The vocabulary of AI over the last two years provides prima facie evidence. Agents. RAG. Context engineering. Memory. MCP. Tool use. Chain of thought.
These are all labels for different ways of providing context and interpreting outputs.
And these are moves that are only made possible through a harness. Harnesses can be as simple as loops that force an LLM to keep going beyond its natural stopping point. They can be as complex as agentic coding tools, and that complexity grows release-by-release.
It might be a case of everything looking like a nail when I’ve just picked up a hammer, but it’s an idea I can’t get off my mind. The last two years of AI progress, rather than being a parade of new ideas, is actually one idea being explored and dissected from every angle.
If you’re building an application on top of an LLM, you can effectively treat the weights as frozen and the hyperparameters as nuisances.
The only dimension your product can change is the context.
Context engineering, née GPT wrapper, reborn as the agentic harness.
Broke: the bitter lesson means harnesses will be obsoleted as base model capabilities improve.
Woke: harnesses can still be useful despite the improving capabilities of base models.
Bespoke: harnesses will become increasingly important because of the improving capabilities of base models.
If the base model is the durable moat, you’d expect the labs to act like it. Selling API access, guarding the training data, obsessively scaling the base model. Letting the ecosystem figure out what to do with the outputs. This was the dominant sentiment from 2023-2024.
Everything changed when Claude Code attacked. Anthropic’s harness bets drove them to close the gap with - and arguably overtake - OpenAI. In January, Anthropic formally announced their Labs team doubling down on harness-based capabilities like Skills, Cowork, and browser usage. In response, OpenAI has poured resources into Codex, Operator, and Projects. Everyone is racing to ship improved tool use, memory features, and multi-step workflows. These are not side projects, as OpenAI’s public pivot makes clear. Harnesses are now a main bet.

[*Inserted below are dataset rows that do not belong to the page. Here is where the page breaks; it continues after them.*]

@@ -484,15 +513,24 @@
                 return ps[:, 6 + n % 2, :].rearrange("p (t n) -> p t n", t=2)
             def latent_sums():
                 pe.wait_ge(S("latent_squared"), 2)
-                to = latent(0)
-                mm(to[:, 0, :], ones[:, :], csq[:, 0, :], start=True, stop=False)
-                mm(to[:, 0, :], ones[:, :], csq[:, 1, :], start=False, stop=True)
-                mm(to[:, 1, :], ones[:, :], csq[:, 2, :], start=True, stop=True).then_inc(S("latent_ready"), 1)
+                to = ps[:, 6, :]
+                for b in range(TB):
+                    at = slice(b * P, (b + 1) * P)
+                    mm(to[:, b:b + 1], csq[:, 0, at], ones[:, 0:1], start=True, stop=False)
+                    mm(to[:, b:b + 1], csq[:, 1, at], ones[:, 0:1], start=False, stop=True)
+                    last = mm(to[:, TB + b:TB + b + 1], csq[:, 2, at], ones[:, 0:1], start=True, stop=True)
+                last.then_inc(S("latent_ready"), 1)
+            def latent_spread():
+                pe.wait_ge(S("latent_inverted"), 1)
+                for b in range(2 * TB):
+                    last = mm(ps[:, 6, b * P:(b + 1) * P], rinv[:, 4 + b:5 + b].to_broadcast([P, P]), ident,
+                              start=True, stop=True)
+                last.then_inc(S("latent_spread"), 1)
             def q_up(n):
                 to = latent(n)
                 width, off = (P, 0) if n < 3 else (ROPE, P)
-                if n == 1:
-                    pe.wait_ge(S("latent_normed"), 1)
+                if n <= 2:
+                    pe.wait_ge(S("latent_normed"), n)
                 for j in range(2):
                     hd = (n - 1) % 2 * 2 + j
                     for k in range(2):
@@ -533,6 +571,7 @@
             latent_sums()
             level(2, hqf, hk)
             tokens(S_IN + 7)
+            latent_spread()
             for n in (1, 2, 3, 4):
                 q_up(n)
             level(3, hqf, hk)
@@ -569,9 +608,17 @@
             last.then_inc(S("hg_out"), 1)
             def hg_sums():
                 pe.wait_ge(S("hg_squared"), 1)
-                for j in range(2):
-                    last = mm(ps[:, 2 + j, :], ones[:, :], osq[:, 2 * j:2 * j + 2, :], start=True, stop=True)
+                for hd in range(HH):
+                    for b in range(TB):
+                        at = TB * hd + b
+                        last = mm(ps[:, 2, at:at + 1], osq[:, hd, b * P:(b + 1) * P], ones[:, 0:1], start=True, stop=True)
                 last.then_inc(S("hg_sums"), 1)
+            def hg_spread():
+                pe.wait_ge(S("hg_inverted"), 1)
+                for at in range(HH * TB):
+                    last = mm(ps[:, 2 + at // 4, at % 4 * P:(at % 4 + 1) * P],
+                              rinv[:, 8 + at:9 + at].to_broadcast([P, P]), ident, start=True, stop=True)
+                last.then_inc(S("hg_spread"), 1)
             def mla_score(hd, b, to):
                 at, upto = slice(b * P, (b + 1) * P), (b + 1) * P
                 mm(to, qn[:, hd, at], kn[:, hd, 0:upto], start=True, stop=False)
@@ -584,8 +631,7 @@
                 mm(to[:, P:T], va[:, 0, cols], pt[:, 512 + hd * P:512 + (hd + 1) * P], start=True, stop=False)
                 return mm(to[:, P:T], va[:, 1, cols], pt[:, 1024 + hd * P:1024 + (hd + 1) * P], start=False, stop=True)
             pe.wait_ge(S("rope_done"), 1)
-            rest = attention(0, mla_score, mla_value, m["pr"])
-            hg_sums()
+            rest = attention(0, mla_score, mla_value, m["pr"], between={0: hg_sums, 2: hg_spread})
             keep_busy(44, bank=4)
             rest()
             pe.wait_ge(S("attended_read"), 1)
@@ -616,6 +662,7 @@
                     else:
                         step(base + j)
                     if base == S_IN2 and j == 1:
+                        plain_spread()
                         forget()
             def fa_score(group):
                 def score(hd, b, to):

This shift coincided with the weights gap closing faster than expected. Open and semi-open models - DeepSeek, Qwen, Llama, Mistral, etc. - are narrowing the gap to the frontier from years to months. The distance between the best model and a good-enough model is rapidly shrinking across a rapidly-increasing portion of use cases. The labs are responding by moving up the stack.
Examine the revealed preference. Even while labs swear oaths on model superiority as their defining edge, their product roadmaps and strategy reveal their bets on the context layer and domain-specific harnesses. They’re betting that being better at calling the function captures more value and does so more durably than producing the function itself.
Can we break the wrapper reincarnation cycle? Sources say no.
This could change. A sufficiently large frontier jump could reopen the gap (as every lab reiterates in the weeks leading up to a new model).
But it’s difficult to reconcile the belief that AGI-ish capabilities are just a few years out and will be worth orders of magnitude more than current applications with increasing investment in product, applications, and harnesses. The diversion only makes sense if capabilities are plateauing or applications will continue to deliver durable value.
Right now, every major lab is investing in a harness hedge. That hedge itself is informative.